WHAT THE EXERCISE ASKS »
Set down exactly the lines of the records from the top to the line containing "### Why the prediction missed"; include both.

*** RECORD EXTRACTS Section Begins ***

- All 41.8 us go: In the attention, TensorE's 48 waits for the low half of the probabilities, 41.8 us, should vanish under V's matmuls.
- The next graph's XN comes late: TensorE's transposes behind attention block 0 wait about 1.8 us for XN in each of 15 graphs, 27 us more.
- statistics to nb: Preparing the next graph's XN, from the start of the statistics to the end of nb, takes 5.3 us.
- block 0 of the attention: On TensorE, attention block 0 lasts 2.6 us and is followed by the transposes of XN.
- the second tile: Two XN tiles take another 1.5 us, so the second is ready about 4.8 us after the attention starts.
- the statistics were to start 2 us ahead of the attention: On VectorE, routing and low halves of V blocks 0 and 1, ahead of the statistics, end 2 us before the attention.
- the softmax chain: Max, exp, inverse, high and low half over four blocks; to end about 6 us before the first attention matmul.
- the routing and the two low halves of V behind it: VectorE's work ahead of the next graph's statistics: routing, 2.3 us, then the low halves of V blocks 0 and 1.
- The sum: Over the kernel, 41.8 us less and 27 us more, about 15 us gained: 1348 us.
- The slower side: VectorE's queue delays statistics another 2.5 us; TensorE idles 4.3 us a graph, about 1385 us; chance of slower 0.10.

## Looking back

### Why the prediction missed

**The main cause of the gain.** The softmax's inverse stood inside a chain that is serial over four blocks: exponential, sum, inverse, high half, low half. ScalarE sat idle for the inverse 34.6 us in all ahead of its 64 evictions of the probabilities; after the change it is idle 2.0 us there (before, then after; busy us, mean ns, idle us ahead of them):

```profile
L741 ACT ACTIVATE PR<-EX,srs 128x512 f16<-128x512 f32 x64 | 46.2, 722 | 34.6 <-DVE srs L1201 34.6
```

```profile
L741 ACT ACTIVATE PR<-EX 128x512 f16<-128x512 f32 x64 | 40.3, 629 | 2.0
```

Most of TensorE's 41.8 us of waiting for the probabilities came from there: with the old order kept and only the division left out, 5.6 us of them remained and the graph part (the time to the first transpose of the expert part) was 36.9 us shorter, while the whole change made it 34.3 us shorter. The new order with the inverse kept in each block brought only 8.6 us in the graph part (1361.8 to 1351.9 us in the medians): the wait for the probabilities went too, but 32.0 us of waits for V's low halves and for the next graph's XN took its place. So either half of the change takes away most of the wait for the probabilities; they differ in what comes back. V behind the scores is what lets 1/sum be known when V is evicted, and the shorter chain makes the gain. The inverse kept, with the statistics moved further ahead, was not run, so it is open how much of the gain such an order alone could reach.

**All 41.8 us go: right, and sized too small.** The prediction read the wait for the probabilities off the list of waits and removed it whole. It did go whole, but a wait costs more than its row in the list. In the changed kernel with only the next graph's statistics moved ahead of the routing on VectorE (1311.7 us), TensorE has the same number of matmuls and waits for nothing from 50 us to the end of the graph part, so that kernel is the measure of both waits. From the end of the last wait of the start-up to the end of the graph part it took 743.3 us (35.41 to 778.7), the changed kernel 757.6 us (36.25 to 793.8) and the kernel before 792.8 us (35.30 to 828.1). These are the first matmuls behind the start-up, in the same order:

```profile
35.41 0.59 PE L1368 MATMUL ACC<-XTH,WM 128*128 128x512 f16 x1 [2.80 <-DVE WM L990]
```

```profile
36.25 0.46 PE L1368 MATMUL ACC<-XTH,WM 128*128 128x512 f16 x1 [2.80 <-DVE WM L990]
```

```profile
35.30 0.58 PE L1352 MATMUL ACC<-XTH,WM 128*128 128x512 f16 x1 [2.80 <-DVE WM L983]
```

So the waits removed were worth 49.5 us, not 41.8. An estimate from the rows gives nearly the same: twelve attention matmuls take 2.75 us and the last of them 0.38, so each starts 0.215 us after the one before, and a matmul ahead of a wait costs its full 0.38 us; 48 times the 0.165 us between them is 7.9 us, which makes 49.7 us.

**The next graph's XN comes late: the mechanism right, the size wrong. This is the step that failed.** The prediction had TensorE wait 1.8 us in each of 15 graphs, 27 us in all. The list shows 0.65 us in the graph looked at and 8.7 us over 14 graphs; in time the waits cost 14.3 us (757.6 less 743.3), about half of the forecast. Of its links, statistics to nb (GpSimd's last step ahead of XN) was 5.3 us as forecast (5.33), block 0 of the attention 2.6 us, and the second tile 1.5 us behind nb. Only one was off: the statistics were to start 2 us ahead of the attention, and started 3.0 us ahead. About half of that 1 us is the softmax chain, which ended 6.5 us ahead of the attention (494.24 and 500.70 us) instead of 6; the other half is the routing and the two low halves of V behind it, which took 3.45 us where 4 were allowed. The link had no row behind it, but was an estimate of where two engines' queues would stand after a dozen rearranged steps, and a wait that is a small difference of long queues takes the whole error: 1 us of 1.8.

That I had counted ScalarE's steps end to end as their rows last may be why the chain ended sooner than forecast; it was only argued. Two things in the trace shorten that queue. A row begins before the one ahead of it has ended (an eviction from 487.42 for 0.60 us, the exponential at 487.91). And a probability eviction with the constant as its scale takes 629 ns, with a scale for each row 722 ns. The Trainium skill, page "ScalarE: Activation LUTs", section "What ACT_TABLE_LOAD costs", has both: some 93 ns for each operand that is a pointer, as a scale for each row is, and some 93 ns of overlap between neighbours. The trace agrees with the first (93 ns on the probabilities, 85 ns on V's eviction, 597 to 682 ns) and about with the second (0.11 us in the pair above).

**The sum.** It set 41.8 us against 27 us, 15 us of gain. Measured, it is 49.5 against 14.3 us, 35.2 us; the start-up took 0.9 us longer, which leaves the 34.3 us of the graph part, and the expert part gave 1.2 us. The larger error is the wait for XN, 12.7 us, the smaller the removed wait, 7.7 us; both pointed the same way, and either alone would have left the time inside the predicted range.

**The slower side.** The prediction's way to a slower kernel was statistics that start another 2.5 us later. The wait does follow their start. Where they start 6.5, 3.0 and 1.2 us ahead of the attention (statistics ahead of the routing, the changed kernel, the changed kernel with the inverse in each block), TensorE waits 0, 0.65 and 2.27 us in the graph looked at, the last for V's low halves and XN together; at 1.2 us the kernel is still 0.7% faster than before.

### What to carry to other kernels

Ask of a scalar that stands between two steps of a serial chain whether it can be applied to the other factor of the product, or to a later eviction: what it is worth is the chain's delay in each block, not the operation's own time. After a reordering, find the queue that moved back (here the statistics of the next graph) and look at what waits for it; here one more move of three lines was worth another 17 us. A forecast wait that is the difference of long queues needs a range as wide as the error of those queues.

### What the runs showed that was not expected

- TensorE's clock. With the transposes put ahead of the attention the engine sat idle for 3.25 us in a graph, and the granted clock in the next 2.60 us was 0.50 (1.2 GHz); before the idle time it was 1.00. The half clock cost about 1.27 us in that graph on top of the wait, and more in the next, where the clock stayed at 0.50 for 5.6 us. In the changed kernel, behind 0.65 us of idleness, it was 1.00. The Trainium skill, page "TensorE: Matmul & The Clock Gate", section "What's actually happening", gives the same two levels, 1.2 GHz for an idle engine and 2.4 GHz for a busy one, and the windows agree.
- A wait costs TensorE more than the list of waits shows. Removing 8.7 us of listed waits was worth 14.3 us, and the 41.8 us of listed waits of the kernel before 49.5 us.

*** RECORD EXTRACTS Section Ends ***

TASK ANSWER »
- All 41.8 us go: In the attention, TensorE's 48 waits for the low half of the probabilities, 41.8 us, should vanish under V's matmuls.
- The next graph's XN comes late: TensorE's transposes behind attention block 0 wait about 1.8 us for XN in each of 15 graphs, 27 us more.
- statistics to nb: Preparing the next graph's XN, from the start of the statistics to the end of nb, takes 5.3 us.
- block 0 of the attention: On TensorE, attention block 0 lasts 2.6 us and is followed by the transposes of XN.
- the second tile: Two XN tiles take another 1.5 us, so the second is ready about 4.8 us after the attention starts.
- the statistics were to start 2 us ahead of the attention: On VectorE, routing and low halves of V blocks 0 and 1, ahead of the statistics, end 2 us before the attention.
- the softmax chain: Max, exp, inverse, high and low half over four blocks; to end about 6 us before the first attention matmul.
- the routing and the two low halves of V behind it: VectorE's work ahead of the next graph's statistics: routing, 2.3 us, then the low halves of V blocks 0 and 1.
- The sum: Over the kernel, 41.8 us less and 27 us more, about 15 us gained: 1348 us.
- The slower side: VectorE's queue delays statistics another 2.5 us; TensorE idles 4.3 us a graph, about 1385 us; chance of slower 0.10.

## Looking back

### Why the prediction missed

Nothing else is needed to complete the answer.